The Middle East has a lot of creative ideas, desires and aspirations. The ideas and proposals brought put forward by external business partners may often be overlooked or significantly modified. It is not uncommon that the Middle East partners initially agree on a plan or an idea ith their Western partner only to completely modify this without any notification or undue explanation. One beautiful day the Middle East partner reveals a far envisioned idea that to the Western parner looks way beyond the scope of the original plan. In addition, interestingly the Middle East partner is already making in-roads into turning his vision into reality while the Western partners are still trying to catch up with the changes and wondering how to react!

The West tends to draw clear boundaries around projects and plans and are cautious about crossing these boundaries. To the Middle Eastern partners, the Westerners look hesitant and less adaptable in the implementation of ideas which seem beyond their powers of imagination.

5. Interest Shown : Cross Cultural Issues

The Middle East partners attach much importance to themselves and their status. If a business partner intends to establish a successful business deal, they will have to demonstrate extreme reverence and manners in the follow-up activities and communication with the Middle East partner. Follow-ups activities are most fruitful when done in person. Phone or e-mail follow-ups usually show a lack of interest and even a lack of respect for the Middle East partner’s honor.

Phone and e-mail follow-ups are considered formal in West and they are responded with equal formality. West clearly demonstrates that name or status has no added value to the Business and only seriousness towards Business can lead to hand shake of Partners.

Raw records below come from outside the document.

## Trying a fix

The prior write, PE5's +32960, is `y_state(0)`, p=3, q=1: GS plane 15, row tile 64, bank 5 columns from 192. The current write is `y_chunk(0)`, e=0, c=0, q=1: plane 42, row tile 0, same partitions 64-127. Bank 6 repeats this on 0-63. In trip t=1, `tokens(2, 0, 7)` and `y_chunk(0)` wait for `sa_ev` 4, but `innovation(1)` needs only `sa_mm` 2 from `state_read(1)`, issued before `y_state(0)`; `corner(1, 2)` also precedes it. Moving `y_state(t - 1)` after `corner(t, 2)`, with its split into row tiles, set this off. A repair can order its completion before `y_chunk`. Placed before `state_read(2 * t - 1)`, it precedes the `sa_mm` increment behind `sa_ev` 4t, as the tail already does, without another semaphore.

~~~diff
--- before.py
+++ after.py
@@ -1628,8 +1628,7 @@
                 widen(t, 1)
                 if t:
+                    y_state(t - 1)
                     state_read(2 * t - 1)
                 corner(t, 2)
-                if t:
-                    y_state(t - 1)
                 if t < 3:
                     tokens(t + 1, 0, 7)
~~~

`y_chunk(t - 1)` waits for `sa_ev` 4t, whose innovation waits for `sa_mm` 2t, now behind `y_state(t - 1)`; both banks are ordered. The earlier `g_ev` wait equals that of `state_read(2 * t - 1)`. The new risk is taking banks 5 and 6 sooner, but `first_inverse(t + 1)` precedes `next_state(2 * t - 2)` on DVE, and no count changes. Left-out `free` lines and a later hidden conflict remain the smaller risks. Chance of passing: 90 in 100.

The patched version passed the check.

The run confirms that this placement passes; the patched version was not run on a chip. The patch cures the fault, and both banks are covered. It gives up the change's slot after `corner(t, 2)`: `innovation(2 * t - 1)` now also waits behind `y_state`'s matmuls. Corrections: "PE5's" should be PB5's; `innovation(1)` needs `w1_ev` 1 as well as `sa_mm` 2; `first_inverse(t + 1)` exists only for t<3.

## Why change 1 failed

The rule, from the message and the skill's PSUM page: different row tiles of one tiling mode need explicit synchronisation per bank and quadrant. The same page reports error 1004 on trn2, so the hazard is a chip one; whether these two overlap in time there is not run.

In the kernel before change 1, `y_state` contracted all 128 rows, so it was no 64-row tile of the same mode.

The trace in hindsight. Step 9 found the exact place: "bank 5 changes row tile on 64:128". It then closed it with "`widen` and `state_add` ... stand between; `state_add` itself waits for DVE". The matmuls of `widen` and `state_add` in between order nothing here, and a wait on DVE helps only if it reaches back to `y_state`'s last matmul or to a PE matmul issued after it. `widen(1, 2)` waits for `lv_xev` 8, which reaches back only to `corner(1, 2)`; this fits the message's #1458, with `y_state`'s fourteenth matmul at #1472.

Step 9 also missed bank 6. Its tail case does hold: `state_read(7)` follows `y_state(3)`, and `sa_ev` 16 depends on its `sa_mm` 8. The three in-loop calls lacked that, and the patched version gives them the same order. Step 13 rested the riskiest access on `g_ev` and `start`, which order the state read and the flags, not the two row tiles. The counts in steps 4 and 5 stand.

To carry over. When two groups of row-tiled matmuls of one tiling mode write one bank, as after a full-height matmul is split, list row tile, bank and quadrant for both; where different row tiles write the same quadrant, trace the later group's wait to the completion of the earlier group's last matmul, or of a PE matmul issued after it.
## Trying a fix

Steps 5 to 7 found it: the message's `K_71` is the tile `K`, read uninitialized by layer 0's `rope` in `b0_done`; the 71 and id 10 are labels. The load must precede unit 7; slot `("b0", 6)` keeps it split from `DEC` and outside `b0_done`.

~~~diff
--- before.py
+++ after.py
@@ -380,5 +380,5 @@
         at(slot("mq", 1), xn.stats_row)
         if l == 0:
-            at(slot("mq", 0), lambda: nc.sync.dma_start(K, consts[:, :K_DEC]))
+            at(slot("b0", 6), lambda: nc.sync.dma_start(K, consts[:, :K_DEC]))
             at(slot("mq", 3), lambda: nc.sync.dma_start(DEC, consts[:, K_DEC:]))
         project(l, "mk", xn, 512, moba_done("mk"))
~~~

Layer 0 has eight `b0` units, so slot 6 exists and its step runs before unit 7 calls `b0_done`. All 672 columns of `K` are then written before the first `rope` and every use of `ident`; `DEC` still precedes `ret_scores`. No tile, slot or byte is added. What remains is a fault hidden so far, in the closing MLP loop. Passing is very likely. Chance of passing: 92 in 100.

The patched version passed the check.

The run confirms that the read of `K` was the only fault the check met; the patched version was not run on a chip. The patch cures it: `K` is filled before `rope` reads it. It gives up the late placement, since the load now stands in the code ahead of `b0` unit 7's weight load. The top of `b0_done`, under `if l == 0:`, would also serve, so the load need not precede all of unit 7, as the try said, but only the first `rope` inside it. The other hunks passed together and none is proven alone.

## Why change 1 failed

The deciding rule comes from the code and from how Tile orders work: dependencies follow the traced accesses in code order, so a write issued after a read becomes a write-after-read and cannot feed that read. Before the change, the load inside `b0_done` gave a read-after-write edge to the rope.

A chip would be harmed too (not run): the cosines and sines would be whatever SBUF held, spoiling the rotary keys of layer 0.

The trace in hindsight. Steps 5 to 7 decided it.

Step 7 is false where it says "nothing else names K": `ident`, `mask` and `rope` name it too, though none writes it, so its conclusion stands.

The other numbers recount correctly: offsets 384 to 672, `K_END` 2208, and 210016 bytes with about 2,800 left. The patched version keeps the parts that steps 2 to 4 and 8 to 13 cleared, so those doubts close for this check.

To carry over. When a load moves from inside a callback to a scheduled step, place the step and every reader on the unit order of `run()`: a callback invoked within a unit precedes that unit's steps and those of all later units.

6. Etiquette : Cross Cultural Issues

A Business partner will be greeted with the Islamic greeting “Assalamu Alaikum” meaning “Peace be with you”. The Western business partner is not expected to reply with “Wa-alaikum Assalam” meaning “Peace be with you too”. However, if the they do use the Islamic greeting this will be much appreciated by the Middle East partner.

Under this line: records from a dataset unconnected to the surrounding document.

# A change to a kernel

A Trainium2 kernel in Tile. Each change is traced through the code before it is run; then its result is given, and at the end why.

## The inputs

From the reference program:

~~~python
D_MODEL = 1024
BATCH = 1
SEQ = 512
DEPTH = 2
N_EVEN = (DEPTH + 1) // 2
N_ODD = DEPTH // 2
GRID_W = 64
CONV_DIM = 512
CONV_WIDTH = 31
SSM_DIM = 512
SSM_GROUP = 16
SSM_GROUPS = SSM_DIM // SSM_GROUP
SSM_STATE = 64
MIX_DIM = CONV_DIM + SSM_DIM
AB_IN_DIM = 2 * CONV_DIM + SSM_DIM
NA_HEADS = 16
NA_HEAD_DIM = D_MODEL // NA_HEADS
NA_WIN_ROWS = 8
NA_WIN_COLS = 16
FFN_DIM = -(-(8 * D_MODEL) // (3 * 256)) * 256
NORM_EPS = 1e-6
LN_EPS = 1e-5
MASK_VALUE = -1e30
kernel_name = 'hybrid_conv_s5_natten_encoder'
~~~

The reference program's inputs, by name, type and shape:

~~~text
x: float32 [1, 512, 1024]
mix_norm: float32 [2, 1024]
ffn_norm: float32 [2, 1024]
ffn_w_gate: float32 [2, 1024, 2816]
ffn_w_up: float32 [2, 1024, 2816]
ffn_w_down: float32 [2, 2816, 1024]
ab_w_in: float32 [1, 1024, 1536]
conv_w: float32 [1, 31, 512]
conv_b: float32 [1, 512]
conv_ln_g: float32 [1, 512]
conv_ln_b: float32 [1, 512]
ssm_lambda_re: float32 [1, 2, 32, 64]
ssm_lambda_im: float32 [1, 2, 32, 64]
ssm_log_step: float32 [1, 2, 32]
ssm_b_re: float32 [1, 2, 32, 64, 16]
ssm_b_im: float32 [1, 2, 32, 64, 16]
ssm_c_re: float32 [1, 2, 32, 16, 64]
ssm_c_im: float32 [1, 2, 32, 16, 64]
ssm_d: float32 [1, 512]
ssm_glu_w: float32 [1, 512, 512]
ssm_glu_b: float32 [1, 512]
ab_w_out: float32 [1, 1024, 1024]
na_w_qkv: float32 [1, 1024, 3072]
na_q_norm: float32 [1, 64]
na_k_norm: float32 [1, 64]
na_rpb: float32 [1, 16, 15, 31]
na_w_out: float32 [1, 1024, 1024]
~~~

Prayer timings are observed strictly in the Middle East even during working hours and also between meetings. So expect prayer breaks. Also on meeting a female staff member of the Middle East, one is advised to refrain from any physical contact including a handshake.

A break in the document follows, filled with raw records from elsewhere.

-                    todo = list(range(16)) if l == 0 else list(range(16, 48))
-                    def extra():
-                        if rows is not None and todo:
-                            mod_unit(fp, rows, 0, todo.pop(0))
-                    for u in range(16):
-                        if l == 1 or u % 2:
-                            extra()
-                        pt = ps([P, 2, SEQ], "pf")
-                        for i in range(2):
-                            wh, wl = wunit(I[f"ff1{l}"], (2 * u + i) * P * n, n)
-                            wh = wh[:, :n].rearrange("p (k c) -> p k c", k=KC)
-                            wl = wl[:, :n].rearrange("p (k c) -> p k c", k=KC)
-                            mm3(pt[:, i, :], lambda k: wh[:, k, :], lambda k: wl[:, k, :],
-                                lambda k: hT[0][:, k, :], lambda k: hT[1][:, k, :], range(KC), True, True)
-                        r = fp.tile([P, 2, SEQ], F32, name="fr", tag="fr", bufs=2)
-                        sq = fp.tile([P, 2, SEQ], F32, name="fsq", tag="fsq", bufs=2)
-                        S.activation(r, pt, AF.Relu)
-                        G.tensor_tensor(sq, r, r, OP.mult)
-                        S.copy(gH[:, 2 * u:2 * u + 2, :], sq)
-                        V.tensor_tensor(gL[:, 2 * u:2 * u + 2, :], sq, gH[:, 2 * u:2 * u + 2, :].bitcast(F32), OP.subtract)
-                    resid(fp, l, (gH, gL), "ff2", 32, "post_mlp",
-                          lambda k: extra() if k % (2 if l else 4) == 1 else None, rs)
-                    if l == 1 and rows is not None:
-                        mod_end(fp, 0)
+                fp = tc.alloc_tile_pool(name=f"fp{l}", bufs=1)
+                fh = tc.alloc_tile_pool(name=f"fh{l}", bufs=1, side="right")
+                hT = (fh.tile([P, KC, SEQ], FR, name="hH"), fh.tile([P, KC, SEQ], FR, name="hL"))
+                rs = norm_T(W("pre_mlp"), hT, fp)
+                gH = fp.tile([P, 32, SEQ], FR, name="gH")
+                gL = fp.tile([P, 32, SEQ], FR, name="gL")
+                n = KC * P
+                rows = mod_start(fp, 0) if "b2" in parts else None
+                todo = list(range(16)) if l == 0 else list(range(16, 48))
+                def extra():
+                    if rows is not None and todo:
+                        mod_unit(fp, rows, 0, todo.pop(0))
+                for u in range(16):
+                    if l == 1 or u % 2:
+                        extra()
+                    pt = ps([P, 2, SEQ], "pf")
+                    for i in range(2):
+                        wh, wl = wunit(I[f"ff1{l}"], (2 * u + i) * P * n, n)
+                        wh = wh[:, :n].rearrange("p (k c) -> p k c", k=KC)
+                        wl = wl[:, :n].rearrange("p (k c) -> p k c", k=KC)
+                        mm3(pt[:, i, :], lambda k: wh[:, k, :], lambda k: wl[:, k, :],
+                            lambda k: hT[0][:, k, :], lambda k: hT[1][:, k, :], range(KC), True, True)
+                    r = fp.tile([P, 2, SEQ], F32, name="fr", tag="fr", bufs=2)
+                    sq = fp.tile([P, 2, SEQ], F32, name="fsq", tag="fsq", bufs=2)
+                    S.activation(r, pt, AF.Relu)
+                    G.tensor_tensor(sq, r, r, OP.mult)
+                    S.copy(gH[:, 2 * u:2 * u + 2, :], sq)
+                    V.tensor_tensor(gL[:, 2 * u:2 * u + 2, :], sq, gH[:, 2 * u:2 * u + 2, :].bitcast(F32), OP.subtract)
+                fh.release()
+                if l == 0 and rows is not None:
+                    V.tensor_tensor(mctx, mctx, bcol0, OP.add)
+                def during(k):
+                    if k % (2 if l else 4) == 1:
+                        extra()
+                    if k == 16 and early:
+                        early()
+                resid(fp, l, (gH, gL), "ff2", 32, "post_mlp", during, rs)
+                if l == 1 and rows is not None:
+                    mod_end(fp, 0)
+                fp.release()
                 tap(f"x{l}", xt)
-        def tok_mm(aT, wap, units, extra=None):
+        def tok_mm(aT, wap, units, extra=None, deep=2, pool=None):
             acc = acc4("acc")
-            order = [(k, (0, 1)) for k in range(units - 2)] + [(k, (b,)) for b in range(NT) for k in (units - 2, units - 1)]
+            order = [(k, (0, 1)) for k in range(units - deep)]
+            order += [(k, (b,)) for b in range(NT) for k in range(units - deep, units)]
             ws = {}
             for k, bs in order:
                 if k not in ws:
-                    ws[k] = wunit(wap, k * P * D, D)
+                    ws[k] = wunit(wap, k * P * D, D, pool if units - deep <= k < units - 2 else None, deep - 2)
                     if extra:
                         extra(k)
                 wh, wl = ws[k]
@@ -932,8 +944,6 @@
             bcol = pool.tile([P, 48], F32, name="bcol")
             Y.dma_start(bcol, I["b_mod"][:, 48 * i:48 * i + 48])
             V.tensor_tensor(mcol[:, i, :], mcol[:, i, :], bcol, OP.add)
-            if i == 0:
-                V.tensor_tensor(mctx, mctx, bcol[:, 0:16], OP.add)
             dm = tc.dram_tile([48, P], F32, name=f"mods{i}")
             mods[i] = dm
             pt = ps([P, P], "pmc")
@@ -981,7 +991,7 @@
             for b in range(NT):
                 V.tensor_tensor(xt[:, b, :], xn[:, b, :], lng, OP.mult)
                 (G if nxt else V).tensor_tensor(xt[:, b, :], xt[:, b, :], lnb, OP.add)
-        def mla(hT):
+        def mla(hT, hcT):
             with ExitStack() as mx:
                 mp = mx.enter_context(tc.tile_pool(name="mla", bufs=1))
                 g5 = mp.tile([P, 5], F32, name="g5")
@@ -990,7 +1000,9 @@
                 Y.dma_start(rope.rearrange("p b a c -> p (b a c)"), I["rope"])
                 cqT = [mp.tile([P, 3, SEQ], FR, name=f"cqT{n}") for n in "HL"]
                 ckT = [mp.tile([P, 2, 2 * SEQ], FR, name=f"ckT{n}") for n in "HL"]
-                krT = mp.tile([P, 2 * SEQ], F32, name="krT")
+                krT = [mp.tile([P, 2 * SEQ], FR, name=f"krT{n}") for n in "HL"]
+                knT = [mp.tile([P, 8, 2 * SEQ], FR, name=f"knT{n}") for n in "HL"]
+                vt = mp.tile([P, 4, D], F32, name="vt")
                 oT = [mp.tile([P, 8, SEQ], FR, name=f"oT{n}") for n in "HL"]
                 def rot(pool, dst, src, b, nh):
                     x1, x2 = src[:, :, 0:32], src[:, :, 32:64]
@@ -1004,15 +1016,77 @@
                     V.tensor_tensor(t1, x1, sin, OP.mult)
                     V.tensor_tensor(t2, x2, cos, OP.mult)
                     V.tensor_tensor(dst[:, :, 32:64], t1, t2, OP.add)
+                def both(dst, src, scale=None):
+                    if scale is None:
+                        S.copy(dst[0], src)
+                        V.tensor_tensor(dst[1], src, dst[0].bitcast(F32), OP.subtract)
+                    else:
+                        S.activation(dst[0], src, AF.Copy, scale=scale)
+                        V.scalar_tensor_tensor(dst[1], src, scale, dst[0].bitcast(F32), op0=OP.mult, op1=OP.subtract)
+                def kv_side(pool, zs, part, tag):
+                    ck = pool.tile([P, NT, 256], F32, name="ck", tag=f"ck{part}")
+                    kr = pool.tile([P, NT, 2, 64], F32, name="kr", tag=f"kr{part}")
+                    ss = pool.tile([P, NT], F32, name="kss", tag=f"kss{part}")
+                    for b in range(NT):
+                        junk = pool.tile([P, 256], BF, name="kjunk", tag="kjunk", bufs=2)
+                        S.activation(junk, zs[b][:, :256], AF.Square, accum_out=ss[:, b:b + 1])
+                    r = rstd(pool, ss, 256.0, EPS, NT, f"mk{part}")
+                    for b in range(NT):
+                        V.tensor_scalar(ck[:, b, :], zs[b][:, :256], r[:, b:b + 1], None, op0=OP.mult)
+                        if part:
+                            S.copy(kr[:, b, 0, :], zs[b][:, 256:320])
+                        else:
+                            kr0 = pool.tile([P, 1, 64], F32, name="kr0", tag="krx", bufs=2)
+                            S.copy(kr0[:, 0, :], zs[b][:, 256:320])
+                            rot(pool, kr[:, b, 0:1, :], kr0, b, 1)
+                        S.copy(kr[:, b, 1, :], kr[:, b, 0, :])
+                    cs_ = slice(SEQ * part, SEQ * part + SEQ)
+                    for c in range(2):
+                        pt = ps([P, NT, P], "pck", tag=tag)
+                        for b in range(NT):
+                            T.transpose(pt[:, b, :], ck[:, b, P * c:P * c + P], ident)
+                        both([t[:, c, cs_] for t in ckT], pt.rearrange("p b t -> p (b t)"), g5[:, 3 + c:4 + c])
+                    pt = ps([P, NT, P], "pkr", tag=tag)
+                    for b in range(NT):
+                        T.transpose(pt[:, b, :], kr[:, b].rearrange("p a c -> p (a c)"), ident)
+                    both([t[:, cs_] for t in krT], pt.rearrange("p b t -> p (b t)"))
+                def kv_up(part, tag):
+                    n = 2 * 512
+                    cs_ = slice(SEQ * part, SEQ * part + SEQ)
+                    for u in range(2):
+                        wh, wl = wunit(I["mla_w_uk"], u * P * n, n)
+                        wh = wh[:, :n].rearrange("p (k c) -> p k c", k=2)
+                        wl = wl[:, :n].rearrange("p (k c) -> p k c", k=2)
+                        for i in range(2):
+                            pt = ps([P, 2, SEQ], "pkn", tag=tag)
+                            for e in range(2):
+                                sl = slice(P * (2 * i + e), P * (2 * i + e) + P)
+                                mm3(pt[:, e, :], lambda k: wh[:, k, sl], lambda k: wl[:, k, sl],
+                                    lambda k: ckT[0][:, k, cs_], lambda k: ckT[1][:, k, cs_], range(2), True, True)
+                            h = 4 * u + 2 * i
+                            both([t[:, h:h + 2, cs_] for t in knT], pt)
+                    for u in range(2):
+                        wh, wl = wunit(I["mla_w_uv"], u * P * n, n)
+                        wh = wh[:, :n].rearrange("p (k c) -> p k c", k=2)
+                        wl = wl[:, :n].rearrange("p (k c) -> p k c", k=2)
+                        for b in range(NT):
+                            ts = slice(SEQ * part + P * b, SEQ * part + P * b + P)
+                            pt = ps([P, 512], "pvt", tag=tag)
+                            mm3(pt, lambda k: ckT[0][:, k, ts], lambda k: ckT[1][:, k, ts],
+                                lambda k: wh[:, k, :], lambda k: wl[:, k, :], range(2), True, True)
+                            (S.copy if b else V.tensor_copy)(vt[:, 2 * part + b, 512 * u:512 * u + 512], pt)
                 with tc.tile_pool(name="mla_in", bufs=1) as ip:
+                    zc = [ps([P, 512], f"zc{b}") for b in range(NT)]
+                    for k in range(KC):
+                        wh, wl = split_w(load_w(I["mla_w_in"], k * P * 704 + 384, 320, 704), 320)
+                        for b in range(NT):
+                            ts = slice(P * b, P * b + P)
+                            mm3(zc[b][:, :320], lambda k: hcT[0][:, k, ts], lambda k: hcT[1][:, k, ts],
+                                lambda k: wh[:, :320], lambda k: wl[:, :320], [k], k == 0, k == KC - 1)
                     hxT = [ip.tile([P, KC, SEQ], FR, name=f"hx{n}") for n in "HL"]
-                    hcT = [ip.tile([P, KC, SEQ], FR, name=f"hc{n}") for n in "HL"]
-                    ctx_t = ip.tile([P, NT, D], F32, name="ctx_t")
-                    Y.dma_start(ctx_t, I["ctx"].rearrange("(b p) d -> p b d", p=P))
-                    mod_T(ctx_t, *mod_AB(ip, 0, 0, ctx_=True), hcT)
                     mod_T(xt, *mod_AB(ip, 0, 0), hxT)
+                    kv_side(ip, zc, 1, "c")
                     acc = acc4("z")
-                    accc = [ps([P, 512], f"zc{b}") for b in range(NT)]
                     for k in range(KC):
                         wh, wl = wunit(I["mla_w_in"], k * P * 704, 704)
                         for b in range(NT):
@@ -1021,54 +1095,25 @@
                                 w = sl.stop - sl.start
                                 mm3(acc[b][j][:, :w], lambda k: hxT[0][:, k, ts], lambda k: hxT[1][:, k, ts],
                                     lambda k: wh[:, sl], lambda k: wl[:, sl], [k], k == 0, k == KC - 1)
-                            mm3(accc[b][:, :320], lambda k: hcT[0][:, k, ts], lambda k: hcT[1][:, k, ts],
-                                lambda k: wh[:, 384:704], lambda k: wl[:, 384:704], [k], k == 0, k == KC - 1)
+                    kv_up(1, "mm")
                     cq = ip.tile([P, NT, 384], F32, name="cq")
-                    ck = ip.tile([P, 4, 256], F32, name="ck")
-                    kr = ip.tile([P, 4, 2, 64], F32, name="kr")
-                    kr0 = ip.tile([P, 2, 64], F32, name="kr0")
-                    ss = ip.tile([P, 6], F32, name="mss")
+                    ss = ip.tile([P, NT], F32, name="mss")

There is quite some differences in the countries across the Middle East and it is important to be aware of this diversity and acquaint yourself with these differences. A common language and religion unites the countries however there are important differences in the interpretation and observance of religious values and norms.

A brief study into common business etiquette’s, working culture, meeting and communication mannerisms and negotiation techniques can contribute greatly to successful relationship building and business outcomes with your Middle East business partners.

Intercultural competence requires mutual adaptation! Middle East partners also need to familiarize themselves with the business etiquettes and work cultures in the West.

Knowledge about and respect for each other’s cultural values and norms play a key role in the success of cross-cultural business.